Memcached and Beyond
The type of DDoS attack hackers have been using recently to mount enormous attacks is somewhat similar. Known as memcached DDoS, these attacks take advantage of unprotected network management servers that aren’t meant to be exposed on the internet. And they capitalize on the fact that they can send a tiny customized packet to a memcached server, and elicit a much larger response in return. So a hacker can query thousands of vulnerable memcached servers multiple times per second each, and direct the much larger responses toward a target.
This approach is easier and cheaper for attackers than generating the traffic needed for large-scale volumetric attacks using a botnet—the platforms typically used to power DDoS assaults. The memorable 2016 attacks were famously driven by the so-called “Mirai” botnet. Mirai infected 600,000 unassuming Internet of Things products, like webcams and routers, with malware that hackers could use to control the devices and coordinate them to produce massive attacks.

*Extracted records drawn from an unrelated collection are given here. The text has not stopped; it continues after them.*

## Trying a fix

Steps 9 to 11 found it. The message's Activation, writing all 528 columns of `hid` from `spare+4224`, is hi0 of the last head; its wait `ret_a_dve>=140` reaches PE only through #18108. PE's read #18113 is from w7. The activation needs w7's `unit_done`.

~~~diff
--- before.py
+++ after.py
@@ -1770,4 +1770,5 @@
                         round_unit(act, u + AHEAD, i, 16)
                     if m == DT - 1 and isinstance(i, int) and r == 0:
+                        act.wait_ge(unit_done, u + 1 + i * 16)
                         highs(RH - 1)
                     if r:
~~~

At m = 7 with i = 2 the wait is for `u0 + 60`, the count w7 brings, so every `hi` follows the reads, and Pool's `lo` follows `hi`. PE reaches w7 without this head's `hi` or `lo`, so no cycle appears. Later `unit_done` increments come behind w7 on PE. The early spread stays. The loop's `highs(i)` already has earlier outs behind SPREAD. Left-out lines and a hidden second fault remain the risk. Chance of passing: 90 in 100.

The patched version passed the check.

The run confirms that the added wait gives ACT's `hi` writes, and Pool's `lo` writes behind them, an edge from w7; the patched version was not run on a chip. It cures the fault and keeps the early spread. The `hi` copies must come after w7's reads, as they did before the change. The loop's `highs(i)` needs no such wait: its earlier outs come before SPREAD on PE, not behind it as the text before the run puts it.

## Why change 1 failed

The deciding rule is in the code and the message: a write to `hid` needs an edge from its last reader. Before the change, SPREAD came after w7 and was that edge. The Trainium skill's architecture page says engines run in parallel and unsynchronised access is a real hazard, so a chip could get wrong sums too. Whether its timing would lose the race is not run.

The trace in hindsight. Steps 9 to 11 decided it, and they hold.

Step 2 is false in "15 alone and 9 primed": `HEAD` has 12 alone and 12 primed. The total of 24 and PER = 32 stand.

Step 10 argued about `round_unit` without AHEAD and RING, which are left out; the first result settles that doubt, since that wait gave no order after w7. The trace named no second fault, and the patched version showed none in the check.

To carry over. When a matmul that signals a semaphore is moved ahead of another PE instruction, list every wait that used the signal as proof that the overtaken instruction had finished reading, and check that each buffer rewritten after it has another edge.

And though attackers continued to refine and advance the malware—and still use Mirai-variant botnets in attacks to this day—it was difficult to maintain the power of the original attacks as more hackers jockeyed for control of the infected device population, and it splintered into numerous smaller botnets.
Dan Massey, Secure64
While effective, building and maintaining botnets requires resources and effort, whereas exploiting memcached servers is easy and almost free. But the tradeoff for attackers is that memcached DDOS is more straightforward to defend against if security and infrastructure firms have enough bandwidth. So far, the high-profile memcached targets have all been defended by services with adequate resources. In the wake of the 2016 attacks, foreseeing that volumetric assaults would likely continue to grow, defenders seriously expanded their available capacity.
As an added twist, DDoS attacks have also increasingly incorporated ransom requests as part of hackers’ strategies. This has especially been the case with memcached DDoS. “It’s an attack of opportunity,” says Chad Seaman, a senior engineer on the security intelligence response team at Akamai. “Why not try and extort and maybe trick someone into paying it?”
The DDoS defense and internet infrastructure industries have made significant progress on DDoS mitigation, partly through increased collaboration and information-sharing. But with so much going on, the crucial point is that DDoS defense is still an active challenge for defenders every day. “
When sites continue to work it doesn’t mean it’s easy or the problem is gone.” Neustar’s Lyon says. “It’s been a long week.”